Report Outline
This page defines the renderer-neutral structure for current InvarLock
evaluation reports. It connects the canonical evaluation.report.json payload
to human-readable renderers such as Markdown, HTML, evidence-pack summaries,
and benchmark comparison pages through the same section model.
The outline is implemented by
invarlock.reporting.report_outline.build_evaluation_report_outline.
Purpose
The outline keeps report renderers aligned around the same information architecture. Reports can include:
- policy failures, warning-mode guard movement, and strict warning policies
- causal, MLM, seq2seq, image-text, and MoE evidence lanes
- primary-metric tail checks and measured accuracy floors
- public assurance-basis reports with runtime manifests and model revisions
- guard-value evidence and benchmark-style bare-vs-guarded comparisons
Renderers should use this shared outline for visible section order.
Canonical Section Order
| Section | Purpose | Typical source blocks |
|---|---|---|
| Decision | Overall verdict, evidence mode, model/edit identity, warning count. | validation, assurance, meta, primary_metric, guard_warnings |
| Primary Metric | Task metric, final value, baseline-relative comparison, CI, tail gate. | primary_metric, primary_metric_tail, validation |
| Policy Gates | Hard verify gates and thresholds. | validation, policy_digest, resolved_policy |
| Guard Signals | Guard observations and warnings separate from hard failures. | guard_warnings, invariants, spectral, rmt, variance, moe |
| Benchmark Comparison | Optional bare-vs-guarded scenario deltas. | benchmark_comparison, benchmark, guard_effect_benchmark |
| Evidence And Provenance | Dataset, windows, runtime/policy/provider digests, device, seed. | dataset, provenance, policy_digest, meta, artifacts |
| Technical Appendix | Verbose raw measurements, resolved policy, plugins, artifacts. | plugins, resolved_policy, policy_provenance, system_overhead, classification, structure, artifacts |
The benchmark section is omitted when no benchmark block is present.
Renderer Rules
- Keep policy failures, guard warnings, and guard-value evidence distinct.
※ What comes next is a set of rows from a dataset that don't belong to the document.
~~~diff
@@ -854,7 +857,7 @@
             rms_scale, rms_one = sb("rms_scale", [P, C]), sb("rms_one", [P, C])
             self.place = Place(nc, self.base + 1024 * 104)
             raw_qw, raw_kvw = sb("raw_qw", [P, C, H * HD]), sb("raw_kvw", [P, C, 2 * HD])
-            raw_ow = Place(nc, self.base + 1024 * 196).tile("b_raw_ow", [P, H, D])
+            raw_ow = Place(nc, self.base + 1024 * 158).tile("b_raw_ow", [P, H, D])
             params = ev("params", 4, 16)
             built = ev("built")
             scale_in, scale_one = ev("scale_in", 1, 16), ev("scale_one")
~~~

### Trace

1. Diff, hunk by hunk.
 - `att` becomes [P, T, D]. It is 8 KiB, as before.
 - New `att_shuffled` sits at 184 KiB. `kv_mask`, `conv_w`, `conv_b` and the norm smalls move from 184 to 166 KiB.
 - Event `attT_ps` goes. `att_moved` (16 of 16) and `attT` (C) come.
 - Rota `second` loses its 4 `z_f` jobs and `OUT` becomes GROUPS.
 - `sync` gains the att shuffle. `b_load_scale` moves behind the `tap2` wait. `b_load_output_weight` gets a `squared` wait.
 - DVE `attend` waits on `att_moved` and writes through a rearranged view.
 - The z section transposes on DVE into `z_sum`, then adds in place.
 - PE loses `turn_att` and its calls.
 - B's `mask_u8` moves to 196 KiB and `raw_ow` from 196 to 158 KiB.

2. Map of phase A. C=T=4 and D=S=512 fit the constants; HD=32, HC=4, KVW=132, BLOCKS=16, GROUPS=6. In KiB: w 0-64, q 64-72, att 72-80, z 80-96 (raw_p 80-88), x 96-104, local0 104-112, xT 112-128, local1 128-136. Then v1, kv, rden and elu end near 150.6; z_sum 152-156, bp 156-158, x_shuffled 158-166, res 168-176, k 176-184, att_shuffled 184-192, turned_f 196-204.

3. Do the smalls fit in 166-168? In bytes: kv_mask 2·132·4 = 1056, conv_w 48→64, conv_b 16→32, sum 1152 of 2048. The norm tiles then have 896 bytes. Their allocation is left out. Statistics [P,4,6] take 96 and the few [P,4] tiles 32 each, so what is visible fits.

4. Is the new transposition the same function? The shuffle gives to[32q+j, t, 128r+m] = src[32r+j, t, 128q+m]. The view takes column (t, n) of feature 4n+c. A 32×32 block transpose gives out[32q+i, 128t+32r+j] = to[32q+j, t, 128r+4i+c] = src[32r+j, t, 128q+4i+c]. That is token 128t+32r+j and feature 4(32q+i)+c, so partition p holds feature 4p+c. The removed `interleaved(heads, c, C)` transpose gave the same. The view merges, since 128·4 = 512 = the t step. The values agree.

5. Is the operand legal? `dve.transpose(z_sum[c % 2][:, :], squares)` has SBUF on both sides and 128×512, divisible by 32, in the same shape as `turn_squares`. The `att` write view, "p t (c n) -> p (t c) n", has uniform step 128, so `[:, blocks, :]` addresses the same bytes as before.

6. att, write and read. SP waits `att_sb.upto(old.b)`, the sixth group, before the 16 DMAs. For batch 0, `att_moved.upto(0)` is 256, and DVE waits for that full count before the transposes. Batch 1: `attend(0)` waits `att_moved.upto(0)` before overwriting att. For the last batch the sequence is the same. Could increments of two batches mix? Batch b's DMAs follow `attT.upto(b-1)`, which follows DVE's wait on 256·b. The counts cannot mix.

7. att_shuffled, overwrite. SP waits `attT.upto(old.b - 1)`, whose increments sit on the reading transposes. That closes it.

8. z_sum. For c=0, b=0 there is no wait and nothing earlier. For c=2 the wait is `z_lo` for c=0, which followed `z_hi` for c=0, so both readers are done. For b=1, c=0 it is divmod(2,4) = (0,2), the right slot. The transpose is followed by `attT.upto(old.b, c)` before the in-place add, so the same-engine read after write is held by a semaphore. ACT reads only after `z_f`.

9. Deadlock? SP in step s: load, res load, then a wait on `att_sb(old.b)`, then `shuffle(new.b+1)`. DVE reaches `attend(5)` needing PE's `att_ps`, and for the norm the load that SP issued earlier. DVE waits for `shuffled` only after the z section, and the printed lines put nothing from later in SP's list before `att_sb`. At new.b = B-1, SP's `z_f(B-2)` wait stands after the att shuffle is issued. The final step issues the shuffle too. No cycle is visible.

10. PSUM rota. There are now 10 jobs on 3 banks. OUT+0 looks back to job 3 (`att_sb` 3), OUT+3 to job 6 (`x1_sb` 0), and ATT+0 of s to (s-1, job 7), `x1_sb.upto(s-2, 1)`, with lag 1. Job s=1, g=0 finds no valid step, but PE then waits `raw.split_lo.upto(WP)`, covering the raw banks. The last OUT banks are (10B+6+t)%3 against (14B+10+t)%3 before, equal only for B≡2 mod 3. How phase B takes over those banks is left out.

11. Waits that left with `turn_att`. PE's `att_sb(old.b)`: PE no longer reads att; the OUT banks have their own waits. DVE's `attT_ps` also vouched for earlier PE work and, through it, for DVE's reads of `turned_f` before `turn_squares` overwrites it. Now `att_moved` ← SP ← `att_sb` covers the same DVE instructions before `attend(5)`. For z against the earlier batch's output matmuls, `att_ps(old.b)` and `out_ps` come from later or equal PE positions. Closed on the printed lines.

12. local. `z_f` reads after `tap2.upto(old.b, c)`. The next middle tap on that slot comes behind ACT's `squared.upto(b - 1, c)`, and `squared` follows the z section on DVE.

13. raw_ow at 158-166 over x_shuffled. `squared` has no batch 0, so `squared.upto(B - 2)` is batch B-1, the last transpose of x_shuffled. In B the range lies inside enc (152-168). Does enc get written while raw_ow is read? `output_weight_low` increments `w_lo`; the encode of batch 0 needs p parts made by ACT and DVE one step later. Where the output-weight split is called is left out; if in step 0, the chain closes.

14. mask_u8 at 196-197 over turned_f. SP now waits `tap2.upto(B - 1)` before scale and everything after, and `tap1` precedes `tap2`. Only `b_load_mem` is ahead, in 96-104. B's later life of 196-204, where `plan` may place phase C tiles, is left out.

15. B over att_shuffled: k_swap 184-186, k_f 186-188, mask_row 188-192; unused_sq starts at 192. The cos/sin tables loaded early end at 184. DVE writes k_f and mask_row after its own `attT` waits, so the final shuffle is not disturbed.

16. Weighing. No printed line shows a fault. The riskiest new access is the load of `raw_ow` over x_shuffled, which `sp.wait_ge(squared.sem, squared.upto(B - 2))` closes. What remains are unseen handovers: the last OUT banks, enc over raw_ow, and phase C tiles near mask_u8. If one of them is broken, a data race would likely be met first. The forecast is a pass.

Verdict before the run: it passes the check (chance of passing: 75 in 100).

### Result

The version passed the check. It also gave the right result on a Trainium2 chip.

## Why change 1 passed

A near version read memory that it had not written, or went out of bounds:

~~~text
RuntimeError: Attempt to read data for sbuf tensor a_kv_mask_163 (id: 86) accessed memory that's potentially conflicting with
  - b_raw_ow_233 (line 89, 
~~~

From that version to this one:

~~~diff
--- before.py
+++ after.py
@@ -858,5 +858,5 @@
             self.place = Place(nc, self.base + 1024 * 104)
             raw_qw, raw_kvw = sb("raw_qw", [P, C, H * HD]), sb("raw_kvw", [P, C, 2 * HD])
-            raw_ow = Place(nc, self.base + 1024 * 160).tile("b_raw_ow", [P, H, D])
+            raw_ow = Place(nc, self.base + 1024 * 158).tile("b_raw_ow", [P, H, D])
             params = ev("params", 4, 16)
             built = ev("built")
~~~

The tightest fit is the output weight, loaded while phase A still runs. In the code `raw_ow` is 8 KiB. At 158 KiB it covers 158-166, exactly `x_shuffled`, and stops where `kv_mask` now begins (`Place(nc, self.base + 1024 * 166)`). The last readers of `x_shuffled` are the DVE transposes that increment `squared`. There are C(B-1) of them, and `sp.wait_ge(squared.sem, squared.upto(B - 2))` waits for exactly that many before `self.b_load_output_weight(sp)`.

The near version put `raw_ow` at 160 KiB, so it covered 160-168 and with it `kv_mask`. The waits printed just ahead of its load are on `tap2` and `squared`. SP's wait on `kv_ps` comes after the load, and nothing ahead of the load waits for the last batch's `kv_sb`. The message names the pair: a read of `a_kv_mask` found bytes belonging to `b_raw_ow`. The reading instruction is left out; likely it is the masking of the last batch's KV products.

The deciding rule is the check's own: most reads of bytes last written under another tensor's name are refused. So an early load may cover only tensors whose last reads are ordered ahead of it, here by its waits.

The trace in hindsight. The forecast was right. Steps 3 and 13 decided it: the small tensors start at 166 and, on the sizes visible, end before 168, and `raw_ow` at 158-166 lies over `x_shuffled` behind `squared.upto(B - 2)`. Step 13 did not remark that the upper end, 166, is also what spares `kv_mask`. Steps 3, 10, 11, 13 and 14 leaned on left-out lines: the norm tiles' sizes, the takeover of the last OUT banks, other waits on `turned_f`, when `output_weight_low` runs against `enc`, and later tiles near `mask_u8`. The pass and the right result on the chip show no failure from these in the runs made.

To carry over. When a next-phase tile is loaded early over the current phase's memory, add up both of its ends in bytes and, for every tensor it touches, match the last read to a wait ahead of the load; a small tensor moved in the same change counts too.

- Keep primary metric interpretation task-aware: ppl-like metrics use ratios; accuracy uses percentage-point deltas.
- Put benchmark deltas after guard signals, not in provenance or appendix.
- Keep verbose policy YAML, plugin provenance, and raw artifacts in the technical appendix unless they are needed to explain the verdict.
- Treat the outline as the source for visible section order in future Markdown and HTML renderers.